Jak zaznacza wiceminister Wiesław Jasiński, obniżenie podatku miało przyczynić się do zlikwidowania patologii. Nagminną praktyką jest bowiem obniżanie wartości samochodu w deklaracjach oraz pogarszanie stanu aut przed wycenami dokonywanymi przez rzeczoznawców. Częstym sposobem na ominięcie wysokiej akcyzy jest też rejestrowanie samochodu jako ciężarowy – nieobjęty podatkiem akcyzowym. Tak często robią właściciele luksusowych samochodów. Problem w tym, że jak obliczyło ministerstwo finansów, wprowadzenie zasad zaproponowanych przez senatorów spowodowałoby koszt dla budżetu równy 450 mln zł. Wiceminister finansów mówi, że budżetu po prostu na to nie stać.

Oczywiście rząd zdaje sobie sprawę, że obecnie silniki o pojemności powyżej 2 litrów nie są znacząco bardziej szkodliwe dla środowiska niż mniejsze. Fakt ten – jak zapewnia wiceminister Jasiński – zostanie uwzględniony w nowych przepisach. Ostatecznie wysokość podatku akcyzowego ma być więc uzależniona od roku produkcji samochodu i pojemności silnika. Przyjęto przy tym przedziały lat produkcji aut, które pokrywają się z datami wprowadzania kolejnych norm emisji spalin Euro.

Od nowego roku – jeśli nowe przepisy zostaną zaakceptowane przez Sejm i Prezydenta – będziemy więc mieć cztery przedziały podatku akcyzowego. Pierwszy dla samochodów wyprodukowanych do 2004 roku, drugi dla aut z lat 2005–2009, trzeci z lat 2010–2015 i czwarty dla samochodów z 2016 roku i nowszych. Kolejny, równolegle stosowany podział dotyczy pojemności skokowej silników. Osobne stawki będą dla samochodów do 1,2 litra, następnie od 1,2 do 1,5 litra, od 1,5 do 2 litrów oraz do 2,5 litra. Później stawki będą stopniowo rosnąć co każde kolejne 0,5 litra pojemności skokowej.

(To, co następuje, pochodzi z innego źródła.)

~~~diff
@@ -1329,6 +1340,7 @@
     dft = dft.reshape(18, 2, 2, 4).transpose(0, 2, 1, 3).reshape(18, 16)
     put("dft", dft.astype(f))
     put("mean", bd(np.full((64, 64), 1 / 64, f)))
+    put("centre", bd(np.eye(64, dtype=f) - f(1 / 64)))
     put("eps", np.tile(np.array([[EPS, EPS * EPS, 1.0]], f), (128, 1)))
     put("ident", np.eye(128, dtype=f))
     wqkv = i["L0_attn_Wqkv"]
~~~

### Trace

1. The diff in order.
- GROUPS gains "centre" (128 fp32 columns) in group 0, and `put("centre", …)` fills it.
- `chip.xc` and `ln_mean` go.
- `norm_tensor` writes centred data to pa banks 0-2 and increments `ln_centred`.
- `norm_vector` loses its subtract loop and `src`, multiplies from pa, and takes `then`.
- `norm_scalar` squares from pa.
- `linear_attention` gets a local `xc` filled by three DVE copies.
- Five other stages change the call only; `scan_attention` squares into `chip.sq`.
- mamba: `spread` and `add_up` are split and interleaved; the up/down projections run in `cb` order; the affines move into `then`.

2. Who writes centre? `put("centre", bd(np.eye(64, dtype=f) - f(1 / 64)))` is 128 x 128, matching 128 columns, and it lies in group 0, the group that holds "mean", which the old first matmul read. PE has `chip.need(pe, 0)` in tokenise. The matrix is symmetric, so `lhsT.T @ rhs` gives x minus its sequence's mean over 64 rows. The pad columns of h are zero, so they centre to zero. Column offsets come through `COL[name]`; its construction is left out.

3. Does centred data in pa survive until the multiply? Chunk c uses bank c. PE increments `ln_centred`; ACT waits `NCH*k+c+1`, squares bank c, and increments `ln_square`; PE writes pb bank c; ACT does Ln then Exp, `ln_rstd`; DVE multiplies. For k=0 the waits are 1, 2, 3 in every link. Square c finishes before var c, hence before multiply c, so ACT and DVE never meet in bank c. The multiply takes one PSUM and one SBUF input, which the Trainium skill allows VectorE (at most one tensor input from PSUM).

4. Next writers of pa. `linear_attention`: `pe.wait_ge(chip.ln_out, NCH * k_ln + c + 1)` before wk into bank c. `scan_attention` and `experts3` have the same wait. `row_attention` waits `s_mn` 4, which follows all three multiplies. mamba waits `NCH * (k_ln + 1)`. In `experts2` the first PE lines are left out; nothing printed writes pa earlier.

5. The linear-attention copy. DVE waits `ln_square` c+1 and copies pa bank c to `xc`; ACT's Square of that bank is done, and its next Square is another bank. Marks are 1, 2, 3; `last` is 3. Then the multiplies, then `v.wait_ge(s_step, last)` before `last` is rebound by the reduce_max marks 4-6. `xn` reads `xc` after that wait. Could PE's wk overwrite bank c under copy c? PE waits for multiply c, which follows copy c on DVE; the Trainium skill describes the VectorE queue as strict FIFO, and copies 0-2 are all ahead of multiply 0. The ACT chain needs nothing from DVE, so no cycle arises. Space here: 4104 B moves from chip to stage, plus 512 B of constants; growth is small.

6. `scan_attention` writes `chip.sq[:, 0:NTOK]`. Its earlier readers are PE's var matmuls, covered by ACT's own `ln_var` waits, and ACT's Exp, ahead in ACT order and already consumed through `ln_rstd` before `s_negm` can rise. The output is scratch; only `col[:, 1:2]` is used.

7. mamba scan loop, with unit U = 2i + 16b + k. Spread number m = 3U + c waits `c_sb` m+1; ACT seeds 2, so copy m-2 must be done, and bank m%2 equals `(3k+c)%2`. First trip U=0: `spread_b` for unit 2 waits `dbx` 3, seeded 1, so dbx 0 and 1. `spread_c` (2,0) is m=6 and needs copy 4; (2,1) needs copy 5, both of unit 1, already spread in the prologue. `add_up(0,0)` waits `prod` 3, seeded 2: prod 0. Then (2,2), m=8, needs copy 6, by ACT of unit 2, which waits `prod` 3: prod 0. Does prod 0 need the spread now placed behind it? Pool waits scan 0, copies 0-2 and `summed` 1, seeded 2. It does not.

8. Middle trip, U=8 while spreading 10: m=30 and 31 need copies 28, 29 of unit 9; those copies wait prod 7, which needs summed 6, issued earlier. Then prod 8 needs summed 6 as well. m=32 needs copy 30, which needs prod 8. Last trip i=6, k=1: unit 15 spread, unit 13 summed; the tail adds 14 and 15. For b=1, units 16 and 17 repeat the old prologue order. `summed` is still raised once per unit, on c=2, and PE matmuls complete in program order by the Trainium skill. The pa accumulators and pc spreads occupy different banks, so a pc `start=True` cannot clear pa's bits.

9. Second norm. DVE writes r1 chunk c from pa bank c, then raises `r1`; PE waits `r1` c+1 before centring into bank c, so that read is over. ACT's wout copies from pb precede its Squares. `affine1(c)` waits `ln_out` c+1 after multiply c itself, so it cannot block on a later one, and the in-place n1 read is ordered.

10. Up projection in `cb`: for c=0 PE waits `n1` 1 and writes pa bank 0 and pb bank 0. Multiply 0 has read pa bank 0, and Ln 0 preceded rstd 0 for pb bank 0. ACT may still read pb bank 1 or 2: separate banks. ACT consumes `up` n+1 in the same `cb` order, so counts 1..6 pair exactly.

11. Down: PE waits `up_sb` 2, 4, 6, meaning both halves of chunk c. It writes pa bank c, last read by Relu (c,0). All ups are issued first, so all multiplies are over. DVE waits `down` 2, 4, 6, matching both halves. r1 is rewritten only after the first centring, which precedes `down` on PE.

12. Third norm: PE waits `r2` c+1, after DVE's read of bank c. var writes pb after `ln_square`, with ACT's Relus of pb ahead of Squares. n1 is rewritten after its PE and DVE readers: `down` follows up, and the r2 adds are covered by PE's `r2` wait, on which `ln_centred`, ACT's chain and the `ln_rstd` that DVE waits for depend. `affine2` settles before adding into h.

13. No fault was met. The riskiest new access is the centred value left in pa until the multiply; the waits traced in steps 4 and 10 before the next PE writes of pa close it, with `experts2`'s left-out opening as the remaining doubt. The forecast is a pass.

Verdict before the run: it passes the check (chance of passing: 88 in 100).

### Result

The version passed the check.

Co ciekawe, system obliczania podatku akcyzowego nie stanie się przez to bardziej skomplikowany. Dlaczego? Bo nie będzie już uwzględniana wartość samochodu. Stawki będą stałe, zależne tylko i wyłącznie od wieku i pojemności skokowej. W konsekwencji w przypadku nowych aut stawki będą bardzo małe w odniesieniu do ceny samochodu, importując używane pojazdy, zapłacimy relatywnie o wiele więcej. Wiceminister finansów zaznacza jednak, że po wprowadzeniu zmian, sprowadzając samochód, będziemy mogli po prostu zajrzeć do tabeli i sprawdzić, jaki podatek trzeba będzie zapłacić. Skończą się więc uznaniowe decyzje i kombinowanie przy wartości sprowadzanych samochodów. Ponadto, pojawi się nowa definicja samochodu ciężarowego, co ma uniemożliwić wspomniany wcześniej proceder – nie zarejestrujemy już swojego Porsche Cayenne jako „dostawczaka”.

Wiceminister finansów zapewnia, że nowa akcyza będzie pomyślana tak, by nie spowodować znaczącego wzrostu wydatków u niezamożnych nabywców aut używanych, którzy wybierają starsze samochody z mniejszymi silnikami. W Polsce, według danych Ministerstwa Finansów w 2015 r. zarejestrowano 1 144 962 samochodów osobowych, z czego 683 630 to auta z silnikami o pojemności skokowej od 1500 do 1999 cm3. Z tej liczby 245 294 pojazdy spełniały normę Euro 5 i były wyprodukowane w latach 2010–2015. Z kolei 238 247 aut spełniało starszą normę Euro 3 – to pojazdy z roku 2004 i starsze.